* Required work
With both ends included, repeat exactly the lines of the entries below from the one containing "Measured: 874.71 us" down to the one containing "## Why the prediction", and no others.
━━━ Data under study
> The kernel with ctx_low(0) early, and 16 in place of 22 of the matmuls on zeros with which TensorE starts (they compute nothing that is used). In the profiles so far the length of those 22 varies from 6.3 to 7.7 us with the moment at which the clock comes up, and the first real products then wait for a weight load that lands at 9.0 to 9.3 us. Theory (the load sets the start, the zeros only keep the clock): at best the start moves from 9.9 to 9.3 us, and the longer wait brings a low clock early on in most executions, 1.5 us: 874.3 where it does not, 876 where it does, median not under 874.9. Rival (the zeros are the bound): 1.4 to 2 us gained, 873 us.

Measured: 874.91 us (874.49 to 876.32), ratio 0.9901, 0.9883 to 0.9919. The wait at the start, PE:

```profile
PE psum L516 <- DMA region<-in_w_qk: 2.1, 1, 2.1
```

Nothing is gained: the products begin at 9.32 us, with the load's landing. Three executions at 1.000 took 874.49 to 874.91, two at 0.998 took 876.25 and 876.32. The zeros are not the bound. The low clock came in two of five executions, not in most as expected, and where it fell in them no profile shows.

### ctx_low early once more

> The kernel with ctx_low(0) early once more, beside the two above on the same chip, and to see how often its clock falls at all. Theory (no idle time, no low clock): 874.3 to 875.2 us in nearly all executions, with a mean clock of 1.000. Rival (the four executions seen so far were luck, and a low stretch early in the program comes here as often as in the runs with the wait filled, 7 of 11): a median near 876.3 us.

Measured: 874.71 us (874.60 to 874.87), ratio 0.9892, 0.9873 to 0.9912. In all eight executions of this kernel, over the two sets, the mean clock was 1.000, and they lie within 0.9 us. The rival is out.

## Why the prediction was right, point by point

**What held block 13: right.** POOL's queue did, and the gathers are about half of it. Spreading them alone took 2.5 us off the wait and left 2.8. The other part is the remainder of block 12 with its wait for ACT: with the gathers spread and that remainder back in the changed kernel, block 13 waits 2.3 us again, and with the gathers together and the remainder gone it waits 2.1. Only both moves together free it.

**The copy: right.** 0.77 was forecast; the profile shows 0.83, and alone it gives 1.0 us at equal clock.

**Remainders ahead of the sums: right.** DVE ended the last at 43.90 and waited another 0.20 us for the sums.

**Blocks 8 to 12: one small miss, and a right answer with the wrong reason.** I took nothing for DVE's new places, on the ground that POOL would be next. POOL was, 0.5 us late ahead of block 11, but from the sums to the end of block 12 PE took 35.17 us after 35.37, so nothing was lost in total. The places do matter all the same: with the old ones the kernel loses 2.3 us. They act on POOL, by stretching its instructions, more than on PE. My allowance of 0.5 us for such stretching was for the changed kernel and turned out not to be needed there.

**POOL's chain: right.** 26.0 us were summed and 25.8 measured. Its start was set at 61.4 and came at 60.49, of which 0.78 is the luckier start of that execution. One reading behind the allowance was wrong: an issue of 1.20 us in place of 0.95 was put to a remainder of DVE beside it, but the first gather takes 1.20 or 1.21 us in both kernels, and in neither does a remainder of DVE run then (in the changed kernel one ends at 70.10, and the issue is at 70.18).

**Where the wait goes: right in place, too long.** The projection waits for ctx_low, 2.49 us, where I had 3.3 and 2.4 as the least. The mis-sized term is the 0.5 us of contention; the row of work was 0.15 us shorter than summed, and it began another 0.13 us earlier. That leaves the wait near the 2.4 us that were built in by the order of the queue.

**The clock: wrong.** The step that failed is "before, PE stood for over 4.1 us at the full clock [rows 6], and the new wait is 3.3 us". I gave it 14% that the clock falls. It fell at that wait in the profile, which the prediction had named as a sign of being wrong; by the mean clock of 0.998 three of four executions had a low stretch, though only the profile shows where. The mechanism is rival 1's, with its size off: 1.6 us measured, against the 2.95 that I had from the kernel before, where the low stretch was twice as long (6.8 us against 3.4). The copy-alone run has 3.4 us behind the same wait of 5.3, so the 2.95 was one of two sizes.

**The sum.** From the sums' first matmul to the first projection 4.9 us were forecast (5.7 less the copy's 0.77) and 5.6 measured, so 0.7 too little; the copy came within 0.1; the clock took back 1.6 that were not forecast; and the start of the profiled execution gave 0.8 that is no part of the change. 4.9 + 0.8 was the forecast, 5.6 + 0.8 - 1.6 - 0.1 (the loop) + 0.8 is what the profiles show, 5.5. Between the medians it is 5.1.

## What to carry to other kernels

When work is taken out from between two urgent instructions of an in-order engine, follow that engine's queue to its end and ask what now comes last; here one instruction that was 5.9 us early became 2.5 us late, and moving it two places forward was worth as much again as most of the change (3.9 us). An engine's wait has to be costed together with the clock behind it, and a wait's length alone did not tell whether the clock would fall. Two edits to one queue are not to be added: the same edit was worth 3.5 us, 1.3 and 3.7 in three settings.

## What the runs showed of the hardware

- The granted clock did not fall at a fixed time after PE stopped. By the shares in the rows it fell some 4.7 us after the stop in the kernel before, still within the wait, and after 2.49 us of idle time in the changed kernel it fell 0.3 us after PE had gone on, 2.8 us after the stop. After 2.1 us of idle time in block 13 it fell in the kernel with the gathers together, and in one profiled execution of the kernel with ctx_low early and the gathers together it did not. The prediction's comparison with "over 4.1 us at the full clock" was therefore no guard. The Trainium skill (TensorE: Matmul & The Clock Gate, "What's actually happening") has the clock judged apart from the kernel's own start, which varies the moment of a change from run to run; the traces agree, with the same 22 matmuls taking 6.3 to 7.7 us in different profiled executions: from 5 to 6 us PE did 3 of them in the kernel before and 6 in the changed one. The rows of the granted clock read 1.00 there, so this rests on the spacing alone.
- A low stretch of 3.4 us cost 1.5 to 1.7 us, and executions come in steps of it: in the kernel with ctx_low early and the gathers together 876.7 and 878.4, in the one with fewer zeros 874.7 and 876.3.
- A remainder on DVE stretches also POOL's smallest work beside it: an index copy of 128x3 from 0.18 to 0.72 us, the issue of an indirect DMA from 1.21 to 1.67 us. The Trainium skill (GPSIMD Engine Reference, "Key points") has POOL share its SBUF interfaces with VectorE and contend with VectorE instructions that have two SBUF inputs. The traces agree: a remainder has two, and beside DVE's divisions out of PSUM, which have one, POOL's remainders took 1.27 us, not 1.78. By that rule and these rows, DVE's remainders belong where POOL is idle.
━━━━━━
* Written response
Measured: 874.71 us (874.60 to 874.87), ratio 0.9892, 0.9873 to 0.9912. In all eight executions of this kernel, over the two sets, the mean clock was 1.000, and they lie within 0.9 us. The rival is out.

## Why the prediction was right, point by point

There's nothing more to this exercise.